The Queen, as he himself observed, was most apt to interpret everything to his disadvantage.

Among those who knew him well, there seems never to have been a dissenting voice.

His father, Sir Henry Sidney, lord-deputy of Ireland, and president of Wales, a states man of accomplishments and experience, called him "lumen familiae suae," and said of him, with pardonable pride, "that he had the most virtues which he had ever found in any man; that he was the very formular that all well-disposed young gentlemen do form their manners and life by." The learned Hubert Languet, companion of Melancthon, tried friend of William the Silent, was his fervent admirer and correspondent.

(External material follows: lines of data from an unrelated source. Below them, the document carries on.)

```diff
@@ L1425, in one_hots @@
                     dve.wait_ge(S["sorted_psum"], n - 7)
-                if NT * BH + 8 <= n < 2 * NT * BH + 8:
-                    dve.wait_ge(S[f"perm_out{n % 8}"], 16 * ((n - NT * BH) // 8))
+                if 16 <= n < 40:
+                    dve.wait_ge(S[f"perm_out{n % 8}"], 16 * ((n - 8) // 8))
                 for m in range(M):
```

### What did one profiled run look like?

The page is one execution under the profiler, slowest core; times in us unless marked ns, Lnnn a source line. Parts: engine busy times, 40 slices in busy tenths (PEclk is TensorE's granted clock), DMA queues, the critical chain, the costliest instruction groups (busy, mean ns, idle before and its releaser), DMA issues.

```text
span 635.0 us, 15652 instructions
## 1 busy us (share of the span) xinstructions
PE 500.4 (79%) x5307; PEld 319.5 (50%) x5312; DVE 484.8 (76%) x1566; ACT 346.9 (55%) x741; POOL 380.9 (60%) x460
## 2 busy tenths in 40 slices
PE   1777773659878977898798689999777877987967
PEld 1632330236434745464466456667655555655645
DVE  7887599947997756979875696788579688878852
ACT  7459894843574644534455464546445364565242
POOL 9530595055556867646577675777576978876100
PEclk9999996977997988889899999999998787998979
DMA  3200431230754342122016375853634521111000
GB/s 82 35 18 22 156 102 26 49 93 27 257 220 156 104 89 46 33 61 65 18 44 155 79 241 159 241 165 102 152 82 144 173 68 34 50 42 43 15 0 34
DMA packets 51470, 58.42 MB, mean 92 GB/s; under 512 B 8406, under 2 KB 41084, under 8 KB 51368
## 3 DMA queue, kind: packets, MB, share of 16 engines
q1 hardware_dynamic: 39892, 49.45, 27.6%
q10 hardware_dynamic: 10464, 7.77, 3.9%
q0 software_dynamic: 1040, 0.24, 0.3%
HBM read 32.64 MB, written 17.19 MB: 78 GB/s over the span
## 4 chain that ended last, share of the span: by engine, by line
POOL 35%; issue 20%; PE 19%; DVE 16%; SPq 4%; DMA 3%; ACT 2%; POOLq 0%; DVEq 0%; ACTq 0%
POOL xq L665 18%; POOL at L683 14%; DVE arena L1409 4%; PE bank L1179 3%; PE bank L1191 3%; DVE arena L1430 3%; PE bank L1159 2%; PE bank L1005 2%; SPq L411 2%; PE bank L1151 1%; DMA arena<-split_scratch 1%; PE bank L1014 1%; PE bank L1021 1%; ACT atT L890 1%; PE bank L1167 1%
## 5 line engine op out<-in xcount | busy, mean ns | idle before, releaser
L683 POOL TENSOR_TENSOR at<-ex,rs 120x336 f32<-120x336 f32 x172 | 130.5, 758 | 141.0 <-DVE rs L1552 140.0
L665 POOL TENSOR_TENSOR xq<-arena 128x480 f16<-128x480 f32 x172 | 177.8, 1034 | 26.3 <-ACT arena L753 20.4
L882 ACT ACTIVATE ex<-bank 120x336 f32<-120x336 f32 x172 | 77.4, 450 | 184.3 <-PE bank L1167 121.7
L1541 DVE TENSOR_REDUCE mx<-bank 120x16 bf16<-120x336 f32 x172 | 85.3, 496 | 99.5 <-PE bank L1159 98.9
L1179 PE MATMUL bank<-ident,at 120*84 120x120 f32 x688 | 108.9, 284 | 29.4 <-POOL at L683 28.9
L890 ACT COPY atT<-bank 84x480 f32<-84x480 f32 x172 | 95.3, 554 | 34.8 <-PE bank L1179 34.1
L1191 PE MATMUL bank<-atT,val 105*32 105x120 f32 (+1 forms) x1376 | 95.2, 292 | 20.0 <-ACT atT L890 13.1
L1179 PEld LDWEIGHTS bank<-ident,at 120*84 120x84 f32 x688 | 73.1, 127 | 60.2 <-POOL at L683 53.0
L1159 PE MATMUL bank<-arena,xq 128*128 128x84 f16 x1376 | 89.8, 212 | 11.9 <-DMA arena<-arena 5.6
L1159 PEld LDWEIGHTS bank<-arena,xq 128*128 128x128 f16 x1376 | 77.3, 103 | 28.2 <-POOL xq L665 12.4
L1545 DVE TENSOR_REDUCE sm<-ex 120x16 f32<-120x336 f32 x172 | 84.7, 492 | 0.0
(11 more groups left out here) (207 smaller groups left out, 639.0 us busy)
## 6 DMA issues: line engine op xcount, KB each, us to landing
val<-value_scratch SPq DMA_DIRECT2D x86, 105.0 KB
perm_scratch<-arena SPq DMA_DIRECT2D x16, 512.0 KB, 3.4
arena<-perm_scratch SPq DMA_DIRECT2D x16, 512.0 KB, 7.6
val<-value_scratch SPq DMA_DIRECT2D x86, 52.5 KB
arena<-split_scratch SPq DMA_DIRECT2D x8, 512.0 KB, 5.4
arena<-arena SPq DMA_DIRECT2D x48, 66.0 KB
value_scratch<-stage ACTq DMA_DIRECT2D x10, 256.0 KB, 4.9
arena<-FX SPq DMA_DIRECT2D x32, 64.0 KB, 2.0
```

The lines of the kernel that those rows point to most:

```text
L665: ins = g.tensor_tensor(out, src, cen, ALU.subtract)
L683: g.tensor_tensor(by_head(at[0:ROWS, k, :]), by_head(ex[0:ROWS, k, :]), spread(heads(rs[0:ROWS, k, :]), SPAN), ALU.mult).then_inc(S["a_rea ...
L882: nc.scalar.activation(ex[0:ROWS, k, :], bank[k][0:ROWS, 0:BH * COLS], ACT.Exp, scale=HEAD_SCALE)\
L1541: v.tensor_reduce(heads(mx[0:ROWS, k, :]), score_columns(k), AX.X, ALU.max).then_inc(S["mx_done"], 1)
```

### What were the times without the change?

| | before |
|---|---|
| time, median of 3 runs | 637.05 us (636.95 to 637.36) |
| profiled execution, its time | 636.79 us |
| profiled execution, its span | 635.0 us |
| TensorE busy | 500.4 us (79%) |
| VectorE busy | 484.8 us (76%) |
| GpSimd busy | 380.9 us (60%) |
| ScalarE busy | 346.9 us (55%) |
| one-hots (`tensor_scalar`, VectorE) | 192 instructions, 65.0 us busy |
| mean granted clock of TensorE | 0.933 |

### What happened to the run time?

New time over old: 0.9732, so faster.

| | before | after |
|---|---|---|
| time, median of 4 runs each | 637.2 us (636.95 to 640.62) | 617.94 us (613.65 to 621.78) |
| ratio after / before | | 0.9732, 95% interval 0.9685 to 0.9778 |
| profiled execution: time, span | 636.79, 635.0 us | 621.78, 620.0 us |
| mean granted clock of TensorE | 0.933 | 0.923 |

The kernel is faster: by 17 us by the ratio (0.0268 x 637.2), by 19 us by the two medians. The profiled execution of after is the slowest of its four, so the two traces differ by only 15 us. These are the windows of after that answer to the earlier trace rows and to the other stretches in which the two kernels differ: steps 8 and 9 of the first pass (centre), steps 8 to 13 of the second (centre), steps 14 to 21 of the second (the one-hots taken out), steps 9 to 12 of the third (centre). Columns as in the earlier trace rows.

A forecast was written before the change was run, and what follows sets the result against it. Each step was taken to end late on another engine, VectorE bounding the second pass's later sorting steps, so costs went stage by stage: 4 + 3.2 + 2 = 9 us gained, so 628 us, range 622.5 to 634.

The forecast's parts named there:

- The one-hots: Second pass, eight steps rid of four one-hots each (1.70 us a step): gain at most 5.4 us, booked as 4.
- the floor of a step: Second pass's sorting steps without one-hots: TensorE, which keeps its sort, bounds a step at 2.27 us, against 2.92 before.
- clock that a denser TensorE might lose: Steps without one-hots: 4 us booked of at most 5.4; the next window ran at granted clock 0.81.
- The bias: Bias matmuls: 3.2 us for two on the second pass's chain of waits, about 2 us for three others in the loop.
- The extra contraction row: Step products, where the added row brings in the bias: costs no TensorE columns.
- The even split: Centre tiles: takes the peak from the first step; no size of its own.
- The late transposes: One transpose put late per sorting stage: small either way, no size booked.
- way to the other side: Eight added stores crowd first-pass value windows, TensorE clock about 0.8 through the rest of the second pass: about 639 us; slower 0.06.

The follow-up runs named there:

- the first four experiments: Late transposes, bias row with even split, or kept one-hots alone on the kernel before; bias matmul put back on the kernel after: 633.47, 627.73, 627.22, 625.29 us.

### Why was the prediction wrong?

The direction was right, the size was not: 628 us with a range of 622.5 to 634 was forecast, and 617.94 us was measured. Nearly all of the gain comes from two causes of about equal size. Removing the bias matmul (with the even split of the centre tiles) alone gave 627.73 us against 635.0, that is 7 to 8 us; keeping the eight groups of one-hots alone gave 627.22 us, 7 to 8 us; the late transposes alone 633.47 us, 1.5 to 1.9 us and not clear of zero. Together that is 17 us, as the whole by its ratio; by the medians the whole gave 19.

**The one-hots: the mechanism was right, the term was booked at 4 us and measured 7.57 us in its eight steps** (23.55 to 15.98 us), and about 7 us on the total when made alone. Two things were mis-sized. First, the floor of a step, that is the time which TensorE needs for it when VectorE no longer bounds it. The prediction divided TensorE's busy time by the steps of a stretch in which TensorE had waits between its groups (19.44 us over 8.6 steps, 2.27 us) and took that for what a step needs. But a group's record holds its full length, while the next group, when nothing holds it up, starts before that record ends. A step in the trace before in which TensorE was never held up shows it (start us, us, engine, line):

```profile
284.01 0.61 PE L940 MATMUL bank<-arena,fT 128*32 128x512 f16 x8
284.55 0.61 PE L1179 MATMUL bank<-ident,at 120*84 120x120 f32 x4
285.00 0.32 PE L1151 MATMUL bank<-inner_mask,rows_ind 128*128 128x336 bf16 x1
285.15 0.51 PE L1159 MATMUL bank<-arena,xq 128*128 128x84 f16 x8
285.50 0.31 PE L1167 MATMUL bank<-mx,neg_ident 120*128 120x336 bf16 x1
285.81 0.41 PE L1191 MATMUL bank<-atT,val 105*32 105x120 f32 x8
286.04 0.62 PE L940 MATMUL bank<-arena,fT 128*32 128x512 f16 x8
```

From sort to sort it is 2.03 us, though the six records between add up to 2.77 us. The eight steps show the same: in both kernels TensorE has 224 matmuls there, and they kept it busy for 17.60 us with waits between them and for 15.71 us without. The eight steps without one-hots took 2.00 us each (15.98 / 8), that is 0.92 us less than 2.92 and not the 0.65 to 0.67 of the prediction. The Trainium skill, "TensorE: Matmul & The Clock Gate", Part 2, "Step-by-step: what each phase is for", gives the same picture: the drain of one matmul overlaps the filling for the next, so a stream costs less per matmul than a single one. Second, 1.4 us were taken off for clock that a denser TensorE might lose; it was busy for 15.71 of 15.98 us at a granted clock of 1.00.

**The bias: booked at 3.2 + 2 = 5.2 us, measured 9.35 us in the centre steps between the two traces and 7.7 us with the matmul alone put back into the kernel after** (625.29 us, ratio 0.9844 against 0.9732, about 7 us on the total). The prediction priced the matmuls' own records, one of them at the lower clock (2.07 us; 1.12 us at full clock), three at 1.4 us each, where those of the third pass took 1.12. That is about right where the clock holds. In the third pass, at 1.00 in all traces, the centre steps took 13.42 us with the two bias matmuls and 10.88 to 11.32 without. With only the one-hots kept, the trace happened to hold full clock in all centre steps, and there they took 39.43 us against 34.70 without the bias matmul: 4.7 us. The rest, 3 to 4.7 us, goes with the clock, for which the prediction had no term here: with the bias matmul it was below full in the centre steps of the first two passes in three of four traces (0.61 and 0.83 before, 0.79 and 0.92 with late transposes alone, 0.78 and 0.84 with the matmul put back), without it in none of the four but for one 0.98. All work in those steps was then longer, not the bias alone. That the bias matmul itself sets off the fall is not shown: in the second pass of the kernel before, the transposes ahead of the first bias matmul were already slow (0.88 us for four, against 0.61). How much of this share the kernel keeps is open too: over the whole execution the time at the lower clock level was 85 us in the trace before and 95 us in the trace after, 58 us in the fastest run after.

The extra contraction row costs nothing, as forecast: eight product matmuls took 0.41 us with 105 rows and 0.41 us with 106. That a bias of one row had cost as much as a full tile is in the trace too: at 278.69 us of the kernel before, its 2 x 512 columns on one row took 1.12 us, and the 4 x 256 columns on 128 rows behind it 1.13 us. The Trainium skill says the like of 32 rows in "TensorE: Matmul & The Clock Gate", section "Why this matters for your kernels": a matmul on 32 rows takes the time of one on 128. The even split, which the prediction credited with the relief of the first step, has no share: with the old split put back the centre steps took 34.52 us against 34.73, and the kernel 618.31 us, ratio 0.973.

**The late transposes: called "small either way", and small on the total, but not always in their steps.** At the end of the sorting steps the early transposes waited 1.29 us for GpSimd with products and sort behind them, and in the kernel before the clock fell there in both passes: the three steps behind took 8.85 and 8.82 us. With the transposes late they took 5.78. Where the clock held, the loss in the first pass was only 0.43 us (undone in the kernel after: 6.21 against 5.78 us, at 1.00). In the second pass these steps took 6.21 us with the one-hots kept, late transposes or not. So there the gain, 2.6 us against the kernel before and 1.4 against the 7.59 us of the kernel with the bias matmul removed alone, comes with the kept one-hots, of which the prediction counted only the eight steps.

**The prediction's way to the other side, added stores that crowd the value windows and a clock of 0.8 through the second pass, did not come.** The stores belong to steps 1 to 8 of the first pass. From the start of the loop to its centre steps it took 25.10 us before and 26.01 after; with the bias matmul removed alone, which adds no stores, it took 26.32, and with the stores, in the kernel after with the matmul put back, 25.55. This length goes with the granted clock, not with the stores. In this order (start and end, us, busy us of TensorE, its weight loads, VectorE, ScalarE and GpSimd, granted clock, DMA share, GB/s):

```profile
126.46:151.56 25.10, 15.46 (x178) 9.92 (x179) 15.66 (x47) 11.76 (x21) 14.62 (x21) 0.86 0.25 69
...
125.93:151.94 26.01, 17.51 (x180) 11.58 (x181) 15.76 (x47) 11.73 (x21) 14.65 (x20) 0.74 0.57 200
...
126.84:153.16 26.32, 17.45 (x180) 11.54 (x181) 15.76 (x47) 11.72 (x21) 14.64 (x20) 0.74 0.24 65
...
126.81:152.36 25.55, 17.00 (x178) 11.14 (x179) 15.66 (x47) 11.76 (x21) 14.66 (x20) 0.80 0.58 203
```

The great Prince of Orange held him in high esteem, and sent word to Queen Elizabeth, that having himself been an actor in the most important affairs of Europe, and acquainted with her foremost men, he could "pledge his credit that her Majesty had one of the ripest and greatest councillors of state in Sir Philip Sidney that lived in Europe." The incidents of his brief and brilliant life, up to his arrival upon the fatal soil of the Netherlands, are too well known to need recalling.
Adorned with the best culture that, in a learned age, could be obtained in the best seminaries of his native country, where, during childhood and youth, he had been distinguished for a "lovely and familiar gravity beyond his years," he rapidly acquired the admiration of his comrades and the esteem of all his teachers.
Travelling for three years, he made the acquaintance and gained the personal regard of such opposite characters as Charles IX.